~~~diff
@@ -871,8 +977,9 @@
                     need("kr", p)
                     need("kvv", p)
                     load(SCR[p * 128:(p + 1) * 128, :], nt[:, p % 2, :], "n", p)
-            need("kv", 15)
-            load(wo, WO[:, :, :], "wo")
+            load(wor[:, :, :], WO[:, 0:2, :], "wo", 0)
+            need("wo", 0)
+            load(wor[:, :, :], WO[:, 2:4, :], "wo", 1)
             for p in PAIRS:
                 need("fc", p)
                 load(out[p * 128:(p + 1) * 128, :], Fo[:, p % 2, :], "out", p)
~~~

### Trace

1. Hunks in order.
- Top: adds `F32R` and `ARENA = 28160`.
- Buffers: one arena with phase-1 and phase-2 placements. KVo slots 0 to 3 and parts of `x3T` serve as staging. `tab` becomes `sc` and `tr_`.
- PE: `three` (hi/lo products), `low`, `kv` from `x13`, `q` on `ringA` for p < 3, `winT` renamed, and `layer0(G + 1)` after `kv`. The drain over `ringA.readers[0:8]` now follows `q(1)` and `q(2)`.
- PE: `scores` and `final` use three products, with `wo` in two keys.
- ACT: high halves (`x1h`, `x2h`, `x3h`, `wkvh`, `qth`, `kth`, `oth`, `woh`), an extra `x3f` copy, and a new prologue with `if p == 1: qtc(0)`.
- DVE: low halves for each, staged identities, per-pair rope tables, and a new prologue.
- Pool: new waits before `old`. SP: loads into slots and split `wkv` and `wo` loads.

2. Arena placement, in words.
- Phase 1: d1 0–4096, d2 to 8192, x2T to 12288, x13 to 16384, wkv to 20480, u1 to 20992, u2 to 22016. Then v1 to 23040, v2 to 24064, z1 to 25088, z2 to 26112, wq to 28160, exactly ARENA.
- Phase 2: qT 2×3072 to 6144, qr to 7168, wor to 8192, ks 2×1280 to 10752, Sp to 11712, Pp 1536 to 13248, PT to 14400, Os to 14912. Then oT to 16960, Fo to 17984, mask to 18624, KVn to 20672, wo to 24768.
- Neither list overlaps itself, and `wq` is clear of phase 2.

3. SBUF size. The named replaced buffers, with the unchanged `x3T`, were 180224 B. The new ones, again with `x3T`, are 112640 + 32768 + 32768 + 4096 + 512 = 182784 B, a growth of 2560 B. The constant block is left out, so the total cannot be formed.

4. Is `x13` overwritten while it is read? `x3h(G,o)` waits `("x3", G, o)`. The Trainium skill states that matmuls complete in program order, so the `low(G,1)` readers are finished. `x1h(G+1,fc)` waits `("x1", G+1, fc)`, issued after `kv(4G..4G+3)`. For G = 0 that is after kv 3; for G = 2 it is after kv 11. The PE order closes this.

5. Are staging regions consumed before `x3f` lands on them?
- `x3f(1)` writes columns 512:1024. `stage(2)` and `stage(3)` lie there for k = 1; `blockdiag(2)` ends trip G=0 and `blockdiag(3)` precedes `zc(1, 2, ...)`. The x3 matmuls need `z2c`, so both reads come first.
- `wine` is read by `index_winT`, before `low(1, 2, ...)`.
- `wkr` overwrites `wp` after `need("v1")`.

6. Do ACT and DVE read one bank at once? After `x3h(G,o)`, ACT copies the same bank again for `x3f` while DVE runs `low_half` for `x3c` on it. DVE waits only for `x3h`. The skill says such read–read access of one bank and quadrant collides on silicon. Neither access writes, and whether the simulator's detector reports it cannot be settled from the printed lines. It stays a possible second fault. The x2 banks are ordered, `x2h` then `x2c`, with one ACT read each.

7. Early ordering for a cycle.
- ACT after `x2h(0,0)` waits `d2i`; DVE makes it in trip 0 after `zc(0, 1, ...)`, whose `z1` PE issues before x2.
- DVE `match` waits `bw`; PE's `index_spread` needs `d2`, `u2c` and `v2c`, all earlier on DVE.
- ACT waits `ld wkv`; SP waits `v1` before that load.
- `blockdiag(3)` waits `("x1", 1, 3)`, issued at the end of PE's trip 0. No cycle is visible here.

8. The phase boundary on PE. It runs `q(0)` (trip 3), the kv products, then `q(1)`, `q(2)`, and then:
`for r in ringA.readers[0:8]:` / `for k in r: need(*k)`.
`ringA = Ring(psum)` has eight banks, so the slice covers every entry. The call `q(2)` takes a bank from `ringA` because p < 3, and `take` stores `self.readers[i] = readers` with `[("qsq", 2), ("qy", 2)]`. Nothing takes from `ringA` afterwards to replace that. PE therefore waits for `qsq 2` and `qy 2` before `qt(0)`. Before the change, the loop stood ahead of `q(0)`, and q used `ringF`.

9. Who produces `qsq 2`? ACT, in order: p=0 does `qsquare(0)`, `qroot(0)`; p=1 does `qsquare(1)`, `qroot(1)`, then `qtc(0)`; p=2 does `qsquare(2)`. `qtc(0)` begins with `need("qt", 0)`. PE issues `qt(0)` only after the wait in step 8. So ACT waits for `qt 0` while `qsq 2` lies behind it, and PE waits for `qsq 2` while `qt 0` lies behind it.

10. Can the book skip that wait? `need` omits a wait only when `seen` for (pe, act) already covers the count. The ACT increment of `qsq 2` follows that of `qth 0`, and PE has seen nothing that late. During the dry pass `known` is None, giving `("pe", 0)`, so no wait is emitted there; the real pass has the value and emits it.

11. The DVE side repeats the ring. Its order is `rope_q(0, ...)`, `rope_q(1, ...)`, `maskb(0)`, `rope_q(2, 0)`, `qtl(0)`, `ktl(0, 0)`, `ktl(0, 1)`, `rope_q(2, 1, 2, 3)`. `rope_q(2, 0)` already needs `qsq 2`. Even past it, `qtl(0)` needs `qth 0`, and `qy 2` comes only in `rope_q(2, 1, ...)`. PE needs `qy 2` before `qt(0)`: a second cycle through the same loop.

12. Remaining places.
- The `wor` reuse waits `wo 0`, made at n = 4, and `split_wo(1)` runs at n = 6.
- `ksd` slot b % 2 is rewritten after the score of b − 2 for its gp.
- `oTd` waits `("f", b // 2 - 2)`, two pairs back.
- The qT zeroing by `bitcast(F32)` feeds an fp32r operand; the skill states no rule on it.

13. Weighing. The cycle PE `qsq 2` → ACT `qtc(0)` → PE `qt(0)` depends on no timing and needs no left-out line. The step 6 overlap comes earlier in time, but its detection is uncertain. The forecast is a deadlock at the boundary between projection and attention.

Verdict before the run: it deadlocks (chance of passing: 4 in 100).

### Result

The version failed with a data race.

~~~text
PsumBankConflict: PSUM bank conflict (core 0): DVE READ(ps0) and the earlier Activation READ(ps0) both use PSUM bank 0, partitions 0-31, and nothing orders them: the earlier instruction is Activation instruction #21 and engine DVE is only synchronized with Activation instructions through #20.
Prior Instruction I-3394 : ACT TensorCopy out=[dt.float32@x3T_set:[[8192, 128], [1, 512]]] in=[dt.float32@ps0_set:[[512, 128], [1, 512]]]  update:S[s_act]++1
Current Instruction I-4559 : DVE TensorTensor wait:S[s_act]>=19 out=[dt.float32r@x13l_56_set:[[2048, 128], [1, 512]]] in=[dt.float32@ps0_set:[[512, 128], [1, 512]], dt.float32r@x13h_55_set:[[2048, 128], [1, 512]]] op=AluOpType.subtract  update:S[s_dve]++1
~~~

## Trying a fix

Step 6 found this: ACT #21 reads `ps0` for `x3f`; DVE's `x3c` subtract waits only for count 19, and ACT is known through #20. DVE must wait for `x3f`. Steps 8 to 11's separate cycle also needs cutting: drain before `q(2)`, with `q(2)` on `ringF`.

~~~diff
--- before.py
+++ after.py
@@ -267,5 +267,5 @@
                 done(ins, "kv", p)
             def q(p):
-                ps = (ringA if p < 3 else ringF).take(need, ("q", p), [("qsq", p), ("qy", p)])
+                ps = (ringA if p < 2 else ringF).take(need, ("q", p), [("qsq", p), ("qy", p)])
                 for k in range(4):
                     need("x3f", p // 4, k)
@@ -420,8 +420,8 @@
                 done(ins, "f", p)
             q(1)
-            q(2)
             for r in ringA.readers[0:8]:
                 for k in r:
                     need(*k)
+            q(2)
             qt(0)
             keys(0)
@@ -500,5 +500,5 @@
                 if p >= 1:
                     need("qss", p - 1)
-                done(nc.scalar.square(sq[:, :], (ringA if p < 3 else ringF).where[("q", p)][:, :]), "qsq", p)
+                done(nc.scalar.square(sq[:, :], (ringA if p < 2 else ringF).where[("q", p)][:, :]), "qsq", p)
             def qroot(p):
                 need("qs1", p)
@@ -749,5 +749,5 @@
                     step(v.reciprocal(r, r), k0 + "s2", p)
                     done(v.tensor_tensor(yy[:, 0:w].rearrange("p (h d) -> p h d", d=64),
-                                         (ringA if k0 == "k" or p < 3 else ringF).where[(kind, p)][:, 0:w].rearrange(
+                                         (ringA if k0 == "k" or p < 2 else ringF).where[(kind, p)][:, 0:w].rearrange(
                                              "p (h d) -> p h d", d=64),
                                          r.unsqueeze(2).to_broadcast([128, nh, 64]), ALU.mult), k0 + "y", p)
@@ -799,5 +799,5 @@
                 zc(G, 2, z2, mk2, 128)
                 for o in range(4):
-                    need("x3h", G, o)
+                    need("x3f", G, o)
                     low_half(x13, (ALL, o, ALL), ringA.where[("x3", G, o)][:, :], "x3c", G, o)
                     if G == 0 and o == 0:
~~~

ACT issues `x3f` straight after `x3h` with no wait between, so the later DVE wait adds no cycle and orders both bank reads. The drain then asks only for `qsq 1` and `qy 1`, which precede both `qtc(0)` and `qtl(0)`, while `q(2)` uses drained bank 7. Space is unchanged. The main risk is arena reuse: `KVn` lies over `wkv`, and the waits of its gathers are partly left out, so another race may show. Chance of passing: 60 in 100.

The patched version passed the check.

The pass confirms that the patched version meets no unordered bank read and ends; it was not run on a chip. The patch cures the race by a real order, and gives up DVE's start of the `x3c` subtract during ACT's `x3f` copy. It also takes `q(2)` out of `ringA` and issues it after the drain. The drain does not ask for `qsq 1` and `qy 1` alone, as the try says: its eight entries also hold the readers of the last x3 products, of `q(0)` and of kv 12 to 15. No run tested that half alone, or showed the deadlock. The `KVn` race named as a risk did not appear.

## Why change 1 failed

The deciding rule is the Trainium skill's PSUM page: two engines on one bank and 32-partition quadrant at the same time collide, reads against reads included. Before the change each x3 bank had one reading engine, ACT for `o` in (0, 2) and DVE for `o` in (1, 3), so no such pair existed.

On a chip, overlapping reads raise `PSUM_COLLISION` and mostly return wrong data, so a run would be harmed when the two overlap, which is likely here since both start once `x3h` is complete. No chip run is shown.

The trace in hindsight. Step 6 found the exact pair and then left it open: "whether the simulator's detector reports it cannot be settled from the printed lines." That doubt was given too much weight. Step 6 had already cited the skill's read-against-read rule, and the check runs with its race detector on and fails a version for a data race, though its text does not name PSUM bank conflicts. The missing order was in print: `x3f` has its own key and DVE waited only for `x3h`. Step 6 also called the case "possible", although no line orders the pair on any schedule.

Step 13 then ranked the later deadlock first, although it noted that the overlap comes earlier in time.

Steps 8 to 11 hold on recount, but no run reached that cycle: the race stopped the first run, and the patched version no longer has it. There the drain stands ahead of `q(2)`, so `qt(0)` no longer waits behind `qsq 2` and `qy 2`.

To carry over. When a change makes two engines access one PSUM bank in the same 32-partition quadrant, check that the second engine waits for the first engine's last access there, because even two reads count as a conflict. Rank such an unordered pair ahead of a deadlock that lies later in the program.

+---+

How to complete this task
Begin with the first line of the listing above and write out each line exactly, ending with the line that contains "- Neither list".

Problem solution
~~~diff
@@ -871,8 +977,9 @@
                     need("kr", p)
                     need("kvv", p)
                     load(SCR[p * 128:(p + 1) * 128, :], nt[:, p % 2, :], "n", p)
-            need("kv", 15)
-            load(wo, WO[:, :, :], "wo")
+            load(wor[:, :, :], WO[:, 0:2, :], "wo", 0)
+            need("wo", 0)
+            load(wor[:, :, :], WO[:, 2:4, :], "wo", 1)
             for p in PAIRS:
                 need("fc", p)
                 load(out[p * 128:(p + 1) * 128, :], Fo[:, p % 2, :], "out", p)
~~~

### Trace

1. Hunks in order.
- Top: adds `F32R` and `ARENA = 28160`.
- Buffers: one arena with phase-1 and phase-2 placements. KVo slots 0 to 3 and parts of `x3T` serve as staging. `tab` becomes `sc` and `tr_`.
- PE: `three` (hi/lo products), `low`, `kv` from `x13`, `q` on `ringA` for p < 3, `winT` renamed, and `layer0(G + 1)` after `kv`. The drain over `ringA.readers[0:8]` now follows `q(1)` and `q(2)`.
- PE: `scores` and `final` use three products, with `wo` in two keys.
- ACT: high halves (`x1h`, `x2h`, `x3h`, `wkvh`, `qth`, `kth`, `oth`, `woh`), an extra `x3f` copy, and a new prologue with `if p == 1: qtc(0)`.
- DVE: low halves for each, staged identities, per-pair rope tables, and a new prologue.
- Pool: new waits before `old`. SP: loads into slots and split `wkv` and `wo` loads.

2. Arena placement, in words.
- Phase 1: d1 0–4096, d2 to 8192, x2T to 12288, x13 to 16384, wkv to 20480, u1 to 20992, u2 to 22016. Then v1 to 23040, v2 to 24064, z1 to 25088, z2 to 26112, wq to 28160, exactly ARENA.
- Phase 2: qT 2×3072 to 6144, qr to 7168, wor to 8192, ks 2×1280 to 10752, Sp to 11712, Pp 1536 to 13248, PT to 14400, Os to 14912. Then oT to 16960, Fo to 17984, mask to 18624, KVn to 20672, wo to 24768.
- Neither list overlaps itself, and `wq` is clear of phase 2.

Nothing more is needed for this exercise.